Since 1999, she has been owner of Howie Marketing & Consulting, a grant writing firm that has raised over $40 million for nonprofit organizations representing a wide variety of missions.

We caught up with Howie and talked to her about her chosen industry and the heights she has achieved. She expressed a true love for the field.

The field of grant writing

“Most nonprofit organizations rely on grant funding as part of their revenue stream needed to fund their programming and accomplish their missions,” she said.

But it’s not just non-profits that get grants. Howie said that municipalities and “on a rare occasion” for-profit companies will also be awarded grants, usually for economic development purposes.

“Knowing where to find funding sources and understanding the creation process of a grant proposal is a major part of the success of grant writing, so employing or contracting with a grant writer will increase a nonprofit’s likelihood of winning vital grant funding,” she said. Howie is an industry veteran, and she said there is funding available for virtually every nonprofit mission, including grants for education, the arts and environment, healthcare and mental health, youth development, developmental disabilities, diseases, social services and much more.
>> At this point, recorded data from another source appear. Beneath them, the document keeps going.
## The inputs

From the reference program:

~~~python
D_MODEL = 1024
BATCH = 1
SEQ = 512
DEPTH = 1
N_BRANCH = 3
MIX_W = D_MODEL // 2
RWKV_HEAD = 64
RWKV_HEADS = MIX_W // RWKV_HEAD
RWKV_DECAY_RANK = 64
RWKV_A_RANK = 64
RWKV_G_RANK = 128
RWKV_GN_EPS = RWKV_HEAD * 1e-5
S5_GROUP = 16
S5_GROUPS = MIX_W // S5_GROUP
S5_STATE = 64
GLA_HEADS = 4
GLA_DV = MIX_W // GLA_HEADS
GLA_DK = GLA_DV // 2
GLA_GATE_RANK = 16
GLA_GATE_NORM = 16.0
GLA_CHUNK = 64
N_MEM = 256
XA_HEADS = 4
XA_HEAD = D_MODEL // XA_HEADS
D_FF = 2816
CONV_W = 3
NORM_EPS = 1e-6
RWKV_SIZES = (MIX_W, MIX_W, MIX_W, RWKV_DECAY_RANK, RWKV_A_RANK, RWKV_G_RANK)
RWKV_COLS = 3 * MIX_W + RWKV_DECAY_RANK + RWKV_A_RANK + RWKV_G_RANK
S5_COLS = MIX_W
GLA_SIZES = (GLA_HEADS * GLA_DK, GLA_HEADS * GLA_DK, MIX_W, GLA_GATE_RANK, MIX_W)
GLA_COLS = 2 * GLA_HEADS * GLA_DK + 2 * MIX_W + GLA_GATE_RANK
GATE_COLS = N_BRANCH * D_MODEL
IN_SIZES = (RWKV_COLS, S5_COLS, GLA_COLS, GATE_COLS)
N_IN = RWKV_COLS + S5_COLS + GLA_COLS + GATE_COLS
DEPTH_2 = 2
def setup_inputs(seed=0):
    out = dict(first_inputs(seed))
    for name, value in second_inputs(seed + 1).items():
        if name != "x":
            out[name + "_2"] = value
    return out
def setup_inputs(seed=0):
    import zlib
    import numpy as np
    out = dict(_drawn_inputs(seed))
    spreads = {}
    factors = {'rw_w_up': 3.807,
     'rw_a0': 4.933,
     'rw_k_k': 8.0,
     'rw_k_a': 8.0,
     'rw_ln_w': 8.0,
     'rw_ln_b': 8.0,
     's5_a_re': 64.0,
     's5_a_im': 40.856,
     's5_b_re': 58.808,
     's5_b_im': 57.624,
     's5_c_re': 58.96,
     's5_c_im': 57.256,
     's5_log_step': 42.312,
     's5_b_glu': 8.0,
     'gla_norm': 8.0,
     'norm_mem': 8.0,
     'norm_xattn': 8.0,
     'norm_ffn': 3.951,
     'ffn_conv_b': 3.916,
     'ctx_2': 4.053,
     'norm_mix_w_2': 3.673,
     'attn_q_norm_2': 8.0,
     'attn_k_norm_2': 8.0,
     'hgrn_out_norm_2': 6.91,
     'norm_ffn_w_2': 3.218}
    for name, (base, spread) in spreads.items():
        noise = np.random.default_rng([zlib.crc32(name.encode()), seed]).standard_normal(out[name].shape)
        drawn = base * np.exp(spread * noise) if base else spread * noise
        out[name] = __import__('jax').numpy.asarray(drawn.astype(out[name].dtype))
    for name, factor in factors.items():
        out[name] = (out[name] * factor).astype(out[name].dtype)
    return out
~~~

Howie routinely encourages and mentors those in the field, and said that strong writing and research skills are paramount to success. “[You also] need to learn the specific art of grant writing,” she said. “You need to be able to vet or determine what is an appropriate funder to apply to.”
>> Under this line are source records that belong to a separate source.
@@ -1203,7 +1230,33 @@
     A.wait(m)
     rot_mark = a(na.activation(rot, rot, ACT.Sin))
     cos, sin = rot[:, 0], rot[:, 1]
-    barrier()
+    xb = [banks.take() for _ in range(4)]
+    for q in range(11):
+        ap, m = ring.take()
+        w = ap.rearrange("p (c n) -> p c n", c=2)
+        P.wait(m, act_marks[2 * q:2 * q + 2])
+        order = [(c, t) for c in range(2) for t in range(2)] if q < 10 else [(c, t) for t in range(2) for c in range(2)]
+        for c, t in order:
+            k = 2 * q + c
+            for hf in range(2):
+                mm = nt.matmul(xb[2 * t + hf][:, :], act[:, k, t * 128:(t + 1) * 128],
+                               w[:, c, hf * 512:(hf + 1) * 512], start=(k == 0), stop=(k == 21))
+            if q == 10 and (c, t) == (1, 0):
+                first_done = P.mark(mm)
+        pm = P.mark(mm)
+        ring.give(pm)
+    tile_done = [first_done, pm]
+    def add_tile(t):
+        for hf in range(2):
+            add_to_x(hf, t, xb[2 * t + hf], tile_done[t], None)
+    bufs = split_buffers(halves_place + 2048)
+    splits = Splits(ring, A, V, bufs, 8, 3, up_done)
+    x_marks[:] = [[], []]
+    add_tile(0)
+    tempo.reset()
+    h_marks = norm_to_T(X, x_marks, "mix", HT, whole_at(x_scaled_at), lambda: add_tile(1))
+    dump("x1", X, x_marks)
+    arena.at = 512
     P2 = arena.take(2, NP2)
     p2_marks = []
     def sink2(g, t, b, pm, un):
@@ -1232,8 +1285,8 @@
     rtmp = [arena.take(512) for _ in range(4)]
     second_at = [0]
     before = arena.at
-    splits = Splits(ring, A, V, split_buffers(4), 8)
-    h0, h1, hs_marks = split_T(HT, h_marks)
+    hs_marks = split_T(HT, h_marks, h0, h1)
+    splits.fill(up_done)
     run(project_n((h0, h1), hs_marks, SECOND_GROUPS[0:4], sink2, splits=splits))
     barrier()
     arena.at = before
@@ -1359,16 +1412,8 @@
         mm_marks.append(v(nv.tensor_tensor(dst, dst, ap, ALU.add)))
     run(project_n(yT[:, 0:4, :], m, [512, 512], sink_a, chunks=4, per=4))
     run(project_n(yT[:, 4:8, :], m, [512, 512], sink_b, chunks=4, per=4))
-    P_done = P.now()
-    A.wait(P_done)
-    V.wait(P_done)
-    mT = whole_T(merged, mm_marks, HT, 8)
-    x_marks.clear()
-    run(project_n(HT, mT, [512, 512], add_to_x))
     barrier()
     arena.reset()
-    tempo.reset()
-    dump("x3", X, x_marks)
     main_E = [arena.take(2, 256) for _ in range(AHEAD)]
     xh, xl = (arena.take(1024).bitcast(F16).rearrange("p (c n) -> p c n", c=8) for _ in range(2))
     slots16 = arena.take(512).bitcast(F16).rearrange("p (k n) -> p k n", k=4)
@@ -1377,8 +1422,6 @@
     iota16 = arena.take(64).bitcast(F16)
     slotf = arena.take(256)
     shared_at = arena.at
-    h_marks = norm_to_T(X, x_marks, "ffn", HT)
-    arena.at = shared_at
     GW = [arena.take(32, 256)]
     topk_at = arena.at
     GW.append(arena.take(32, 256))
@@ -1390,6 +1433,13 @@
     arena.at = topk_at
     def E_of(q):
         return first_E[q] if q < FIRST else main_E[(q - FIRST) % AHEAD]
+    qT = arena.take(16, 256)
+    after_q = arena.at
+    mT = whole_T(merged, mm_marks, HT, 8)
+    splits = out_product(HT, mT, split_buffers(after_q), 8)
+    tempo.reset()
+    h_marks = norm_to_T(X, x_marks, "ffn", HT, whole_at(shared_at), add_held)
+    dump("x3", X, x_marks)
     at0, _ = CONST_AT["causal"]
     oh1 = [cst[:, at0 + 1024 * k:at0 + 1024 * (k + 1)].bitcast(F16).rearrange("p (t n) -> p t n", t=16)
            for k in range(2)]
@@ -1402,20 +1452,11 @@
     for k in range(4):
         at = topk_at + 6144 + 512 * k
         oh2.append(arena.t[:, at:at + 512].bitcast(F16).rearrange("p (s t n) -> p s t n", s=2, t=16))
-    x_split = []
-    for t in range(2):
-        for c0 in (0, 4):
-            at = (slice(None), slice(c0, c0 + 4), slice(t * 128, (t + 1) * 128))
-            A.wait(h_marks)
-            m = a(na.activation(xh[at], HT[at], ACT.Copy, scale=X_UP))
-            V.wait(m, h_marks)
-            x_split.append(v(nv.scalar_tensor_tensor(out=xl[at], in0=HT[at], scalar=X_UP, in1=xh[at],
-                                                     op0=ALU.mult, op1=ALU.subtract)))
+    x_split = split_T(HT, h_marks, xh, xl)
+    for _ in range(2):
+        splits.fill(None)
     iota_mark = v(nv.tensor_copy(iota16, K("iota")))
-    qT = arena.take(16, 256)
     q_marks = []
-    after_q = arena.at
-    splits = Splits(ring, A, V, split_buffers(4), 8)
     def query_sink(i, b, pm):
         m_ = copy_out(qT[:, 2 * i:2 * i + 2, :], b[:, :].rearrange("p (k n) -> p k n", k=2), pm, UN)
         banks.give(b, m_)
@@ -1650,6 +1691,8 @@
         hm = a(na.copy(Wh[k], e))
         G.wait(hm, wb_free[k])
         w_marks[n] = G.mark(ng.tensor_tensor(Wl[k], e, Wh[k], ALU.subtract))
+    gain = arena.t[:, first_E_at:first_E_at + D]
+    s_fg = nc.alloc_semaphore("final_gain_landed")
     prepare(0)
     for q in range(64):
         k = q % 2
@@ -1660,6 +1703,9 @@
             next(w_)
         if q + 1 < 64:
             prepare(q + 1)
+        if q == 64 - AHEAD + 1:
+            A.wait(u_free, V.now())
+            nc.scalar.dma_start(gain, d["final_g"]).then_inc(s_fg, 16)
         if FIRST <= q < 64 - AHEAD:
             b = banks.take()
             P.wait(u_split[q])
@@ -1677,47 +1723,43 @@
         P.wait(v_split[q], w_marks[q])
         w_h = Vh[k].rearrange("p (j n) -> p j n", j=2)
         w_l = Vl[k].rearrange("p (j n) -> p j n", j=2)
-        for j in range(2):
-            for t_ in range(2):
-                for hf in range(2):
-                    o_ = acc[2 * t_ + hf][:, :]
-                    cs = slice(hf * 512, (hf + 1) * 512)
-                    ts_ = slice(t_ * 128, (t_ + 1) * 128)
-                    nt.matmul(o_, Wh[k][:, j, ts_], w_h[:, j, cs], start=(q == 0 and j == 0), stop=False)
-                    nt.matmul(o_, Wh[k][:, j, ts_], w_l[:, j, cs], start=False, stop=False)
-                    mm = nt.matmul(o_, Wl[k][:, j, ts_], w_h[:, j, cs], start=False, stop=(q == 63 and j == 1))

Howie also said that, in her field, belonging to trade associations and other industry groups is essential to success. Howie is a member of Grant Professionals Association, and avails herself of their many membership benefits, such as their annual conference, webinars, website and member resources, mentoring program, and more. She was excited to share that the organization will be forming a Delmarva Chapter in the New Year. “Interested individuals can watch their chapter page for details,” she said.
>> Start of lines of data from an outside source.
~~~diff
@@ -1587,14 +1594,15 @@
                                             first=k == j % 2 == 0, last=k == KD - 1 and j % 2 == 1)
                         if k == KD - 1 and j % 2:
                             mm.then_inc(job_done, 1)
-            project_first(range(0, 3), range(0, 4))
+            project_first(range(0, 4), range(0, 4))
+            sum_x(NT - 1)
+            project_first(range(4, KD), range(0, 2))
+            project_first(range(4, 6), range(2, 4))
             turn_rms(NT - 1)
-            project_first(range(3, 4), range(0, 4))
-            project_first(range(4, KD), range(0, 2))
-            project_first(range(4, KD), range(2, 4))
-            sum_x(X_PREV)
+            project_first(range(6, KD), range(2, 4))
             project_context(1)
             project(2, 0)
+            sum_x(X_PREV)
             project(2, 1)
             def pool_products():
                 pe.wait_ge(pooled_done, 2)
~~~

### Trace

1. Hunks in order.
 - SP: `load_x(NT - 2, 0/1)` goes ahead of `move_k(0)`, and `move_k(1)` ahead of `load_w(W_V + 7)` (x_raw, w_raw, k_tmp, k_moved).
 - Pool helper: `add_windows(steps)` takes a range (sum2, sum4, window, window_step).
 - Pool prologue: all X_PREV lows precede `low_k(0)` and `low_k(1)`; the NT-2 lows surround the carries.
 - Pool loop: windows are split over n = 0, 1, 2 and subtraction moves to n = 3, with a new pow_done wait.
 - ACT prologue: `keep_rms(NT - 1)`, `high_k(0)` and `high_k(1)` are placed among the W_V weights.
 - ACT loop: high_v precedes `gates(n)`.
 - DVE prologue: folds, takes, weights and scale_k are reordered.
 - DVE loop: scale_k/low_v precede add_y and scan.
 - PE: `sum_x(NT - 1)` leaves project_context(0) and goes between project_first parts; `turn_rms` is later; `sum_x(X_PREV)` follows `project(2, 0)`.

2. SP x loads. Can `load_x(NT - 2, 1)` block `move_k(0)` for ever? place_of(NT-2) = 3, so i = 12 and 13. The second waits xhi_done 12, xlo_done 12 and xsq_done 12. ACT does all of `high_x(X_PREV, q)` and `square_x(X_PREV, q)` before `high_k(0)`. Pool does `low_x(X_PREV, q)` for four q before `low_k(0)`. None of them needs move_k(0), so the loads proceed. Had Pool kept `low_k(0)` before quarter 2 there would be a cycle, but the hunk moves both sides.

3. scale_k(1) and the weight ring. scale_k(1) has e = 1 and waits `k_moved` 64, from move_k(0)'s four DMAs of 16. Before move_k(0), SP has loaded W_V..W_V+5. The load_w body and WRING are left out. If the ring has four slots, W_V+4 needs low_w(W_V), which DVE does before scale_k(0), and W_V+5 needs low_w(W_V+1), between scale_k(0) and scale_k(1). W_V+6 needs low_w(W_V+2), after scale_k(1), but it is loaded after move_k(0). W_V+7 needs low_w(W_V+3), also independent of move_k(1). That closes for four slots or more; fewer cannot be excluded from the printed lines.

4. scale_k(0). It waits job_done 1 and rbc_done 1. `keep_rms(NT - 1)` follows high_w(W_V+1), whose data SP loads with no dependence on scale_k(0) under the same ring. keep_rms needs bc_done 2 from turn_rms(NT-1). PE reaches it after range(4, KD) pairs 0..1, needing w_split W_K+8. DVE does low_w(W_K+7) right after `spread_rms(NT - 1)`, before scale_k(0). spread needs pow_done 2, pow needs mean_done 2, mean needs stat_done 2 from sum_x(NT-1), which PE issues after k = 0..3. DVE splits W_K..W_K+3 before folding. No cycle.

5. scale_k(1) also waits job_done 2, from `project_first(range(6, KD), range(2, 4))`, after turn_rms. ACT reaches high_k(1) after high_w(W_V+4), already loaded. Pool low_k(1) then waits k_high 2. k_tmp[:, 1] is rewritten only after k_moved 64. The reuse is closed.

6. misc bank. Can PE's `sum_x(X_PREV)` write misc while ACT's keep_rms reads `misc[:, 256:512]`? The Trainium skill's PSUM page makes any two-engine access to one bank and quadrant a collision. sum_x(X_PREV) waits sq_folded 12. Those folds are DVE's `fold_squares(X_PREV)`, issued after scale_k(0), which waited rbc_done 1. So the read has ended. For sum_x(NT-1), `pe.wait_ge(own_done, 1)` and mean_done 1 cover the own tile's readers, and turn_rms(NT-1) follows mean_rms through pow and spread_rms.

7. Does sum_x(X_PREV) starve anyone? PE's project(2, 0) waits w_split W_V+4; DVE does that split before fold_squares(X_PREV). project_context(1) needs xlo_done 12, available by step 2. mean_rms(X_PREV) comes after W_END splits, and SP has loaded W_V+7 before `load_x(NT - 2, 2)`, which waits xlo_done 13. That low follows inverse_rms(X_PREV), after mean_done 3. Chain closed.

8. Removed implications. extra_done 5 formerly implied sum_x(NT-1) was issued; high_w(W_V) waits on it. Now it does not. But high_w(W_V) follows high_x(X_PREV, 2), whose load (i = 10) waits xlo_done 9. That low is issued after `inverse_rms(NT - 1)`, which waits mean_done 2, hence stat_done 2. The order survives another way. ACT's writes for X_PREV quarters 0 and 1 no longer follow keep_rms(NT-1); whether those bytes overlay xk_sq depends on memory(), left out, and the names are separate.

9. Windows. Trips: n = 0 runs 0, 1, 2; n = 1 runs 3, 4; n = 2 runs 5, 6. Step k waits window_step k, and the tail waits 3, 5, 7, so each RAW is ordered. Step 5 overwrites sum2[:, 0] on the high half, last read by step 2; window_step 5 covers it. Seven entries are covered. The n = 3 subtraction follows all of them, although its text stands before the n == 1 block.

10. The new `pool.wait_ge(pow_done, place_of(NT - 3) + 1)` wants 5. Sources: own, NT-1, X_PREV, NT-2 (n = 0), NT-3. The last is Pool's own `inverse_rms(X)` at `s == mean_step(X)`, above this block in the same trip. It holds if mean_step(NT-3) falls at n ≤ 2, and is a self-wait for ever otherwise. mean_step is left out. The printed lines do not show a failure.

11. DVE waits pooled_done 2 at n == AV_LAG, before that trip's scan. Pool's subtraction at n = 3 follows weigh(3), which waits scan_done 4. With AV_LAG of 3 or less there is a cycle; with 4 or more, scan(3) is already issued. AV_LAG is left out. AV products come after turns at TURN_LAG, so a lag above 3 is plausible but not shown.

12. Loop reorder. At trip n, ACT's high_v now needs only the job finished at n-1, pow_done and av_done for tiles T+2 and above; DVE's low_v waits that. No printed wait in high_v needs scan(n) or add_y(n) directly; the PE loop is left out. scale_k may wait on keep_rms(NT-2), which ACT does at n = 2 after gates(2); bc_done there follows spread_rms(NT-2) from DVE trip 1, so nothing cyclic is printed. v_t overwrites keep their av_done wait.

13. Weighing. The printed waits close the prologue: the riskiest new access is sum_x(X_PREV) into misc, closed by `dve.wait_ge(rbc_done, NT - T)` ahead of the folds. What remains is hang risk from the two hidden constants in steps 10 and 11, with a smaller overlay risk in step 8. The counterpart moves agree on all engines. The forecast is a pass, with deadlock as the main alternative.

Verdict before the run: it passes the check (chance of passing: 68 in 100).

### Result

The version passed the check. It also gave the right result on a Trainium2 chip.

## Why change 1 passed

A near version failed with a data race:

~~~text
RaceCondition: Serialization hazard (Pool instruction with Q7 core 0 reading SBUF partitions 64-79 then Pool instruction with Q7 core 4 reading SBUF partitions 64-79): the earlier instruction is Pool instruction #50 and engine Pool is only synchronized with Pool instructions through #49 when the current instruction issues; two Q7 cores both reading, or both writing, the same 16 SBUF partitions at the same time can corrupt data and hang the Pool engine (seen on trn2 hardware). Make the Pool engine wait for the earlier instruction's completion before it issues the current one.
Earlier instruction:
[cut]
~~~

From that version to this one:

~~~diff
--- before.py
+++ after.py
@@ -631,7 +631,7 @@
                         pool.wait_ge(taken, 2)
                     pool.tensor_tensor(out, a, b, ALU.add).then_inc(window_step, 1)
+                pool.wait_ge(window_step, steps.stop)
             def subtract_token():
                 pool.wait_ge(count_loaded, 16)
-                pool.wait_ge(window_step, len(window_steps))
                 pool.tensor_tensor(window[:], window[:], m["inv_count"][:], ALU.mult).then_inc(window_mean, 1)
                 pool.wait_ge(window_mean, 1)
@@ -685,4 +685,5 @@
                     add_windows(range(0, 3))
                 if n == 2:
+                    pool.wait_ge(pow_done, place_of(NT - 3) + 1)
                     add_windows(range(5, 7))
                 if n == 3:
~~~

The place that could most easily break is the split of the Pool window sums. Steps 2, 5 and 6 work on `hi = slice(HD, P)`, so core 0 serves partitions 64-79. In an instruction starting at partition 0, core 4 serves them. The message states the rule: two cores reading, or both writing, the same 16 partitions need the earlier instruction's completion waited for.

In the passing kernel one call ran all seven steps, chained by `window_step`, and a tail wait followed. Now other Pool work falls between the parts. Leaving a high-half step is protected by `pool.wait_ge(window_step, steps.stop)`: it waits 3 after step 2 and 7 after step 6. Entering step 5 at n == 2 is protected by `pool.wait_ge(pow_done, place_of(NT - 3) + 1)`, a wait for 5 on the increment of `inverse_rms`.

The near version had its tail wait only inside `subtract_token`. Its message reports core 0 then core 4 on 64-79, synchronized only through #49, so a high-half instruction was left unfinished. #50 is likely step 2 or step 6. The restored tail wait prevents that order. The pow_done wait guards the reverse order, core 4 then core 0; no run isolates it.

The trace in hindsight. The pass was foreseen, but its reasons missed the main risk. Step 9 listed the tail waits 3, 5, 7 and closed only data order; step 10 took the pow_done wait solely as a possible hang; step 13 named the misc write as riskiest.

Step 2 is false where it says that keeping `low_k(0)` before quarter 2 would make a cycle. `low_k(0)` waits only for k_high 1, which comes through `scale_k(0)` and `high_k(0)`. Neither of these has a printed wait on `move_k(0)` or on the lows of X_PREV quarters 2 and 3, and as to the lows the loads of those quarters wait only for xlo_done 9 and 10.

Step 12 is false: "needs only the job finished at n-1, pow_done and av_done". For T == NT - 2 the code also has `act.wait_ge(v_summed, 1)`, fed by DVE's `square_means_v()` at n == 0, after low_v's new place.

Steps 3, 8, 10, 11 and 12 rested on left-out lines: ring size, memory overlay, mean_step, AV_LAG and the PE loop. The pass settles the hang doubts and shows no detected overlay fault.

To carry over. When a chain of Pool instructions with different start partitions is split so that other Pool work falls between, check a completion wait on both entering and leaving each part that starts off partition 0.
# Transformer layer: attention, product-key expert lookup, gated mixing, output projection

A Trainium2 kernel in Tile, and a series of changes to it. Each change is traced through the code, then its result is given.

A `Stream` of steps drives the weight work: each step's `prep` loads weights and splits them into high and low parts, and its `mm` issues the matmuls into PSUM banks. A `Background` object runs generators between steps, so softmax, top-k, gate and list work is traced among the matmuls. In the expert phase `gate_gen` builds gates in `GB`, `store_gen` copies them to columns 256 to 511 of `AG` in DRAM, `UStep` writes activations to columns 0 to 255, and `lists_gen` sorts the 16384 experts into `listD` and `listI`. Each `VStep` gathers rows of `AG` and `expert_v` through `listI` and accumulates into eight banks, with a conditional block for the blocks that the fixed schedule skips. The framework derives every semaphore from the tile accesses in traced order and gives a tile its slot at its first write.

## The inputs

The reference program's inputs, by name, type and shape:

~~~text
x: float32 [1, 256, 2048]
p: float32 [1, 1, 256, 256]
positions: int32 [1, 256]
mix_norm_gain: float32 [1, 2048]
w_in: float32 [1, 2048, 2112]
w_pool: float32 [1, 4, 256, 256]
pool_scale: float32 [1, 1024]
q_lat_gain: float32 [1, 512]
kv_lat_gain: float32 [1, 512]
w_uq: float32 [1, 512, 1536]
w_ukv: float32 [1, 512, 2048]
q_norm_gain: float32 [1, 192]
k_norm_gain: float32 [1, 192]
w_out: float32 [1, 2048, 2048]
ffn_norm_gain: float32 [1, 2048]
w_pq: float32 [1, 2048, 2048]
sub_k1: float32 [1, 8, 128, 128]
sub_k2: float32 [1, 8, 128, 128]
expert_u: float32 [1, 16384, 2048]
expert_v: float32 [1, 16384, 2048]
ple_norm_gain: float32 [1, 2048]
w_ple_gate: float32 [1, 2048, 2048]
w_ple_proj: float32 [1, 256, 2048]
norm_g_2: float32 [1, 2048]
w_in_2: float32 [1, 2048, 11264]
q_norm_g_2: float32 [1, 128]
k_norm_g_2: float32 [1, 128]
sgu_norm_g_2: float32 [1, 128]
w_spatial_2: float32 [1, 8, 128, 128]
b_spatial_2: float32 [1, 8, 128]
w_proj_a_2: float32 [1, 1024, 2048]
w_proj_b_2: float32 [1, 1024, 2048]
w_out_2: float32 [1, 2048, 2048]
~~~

“Obtaining your Grant Professional Certificate from the Grant Professional Certificate Institute should be a goal of every grant writing professional,” she said. The credential is awarded to grant professionals who meet eligibility requirements and successfully demonstrate proficiency in the required competencies, and Howie knows it makes all the difference in your professional reputation and viability.

The joys of small business

Howie has been a small business owner since 1999 throughout much of the East Coast. Having landed in Cecil County, she is one of only two people in the county who has earned the prestigious professional certification.

“I wouldn’t do anything else for a living,” she said.

“I love helping nonprofits raise the money they need to accomplish their missions. Nothing is more thrilling than learning your effort has paid off and is going to be helping others in need. For example, I helped a nonprofit school serving 88 children with profound disabilities secure enough funds so each child has their own school iPad, which aids in engagement and information retention. I secured a $750,000 grant to put a new roof on a Boys & Girls Club. Gilda’s Club received $100,000 to build a teen cancer center. One special story is that for a rehabilitation hospital, I secured funding for a ‘sitcar,’ a half car that patients use to practice transference skills. Years later, my father, who was in the facility after suffering a stroke, was happy to use the sitcar indoors to practice getting in and out of a car before being released from the hospital. I would have never thought a family member would have benefited from a grant I wrote.”

Howie moved to Bayview Estates in Earleville last year, and said she and her family live full-time in Cecil County. She has one client so far in the area, Jewish Family Service of Delaware. The group provides vital mental health and other support services for Delmarva residents in crisis, children’s services and senior services.

“I look forward to using my talents to help other nonprofits in Cecil County care for its residents and improve the quality of life in the region – an area that is truly a rural and environmental gem I am proud to call home,” she said.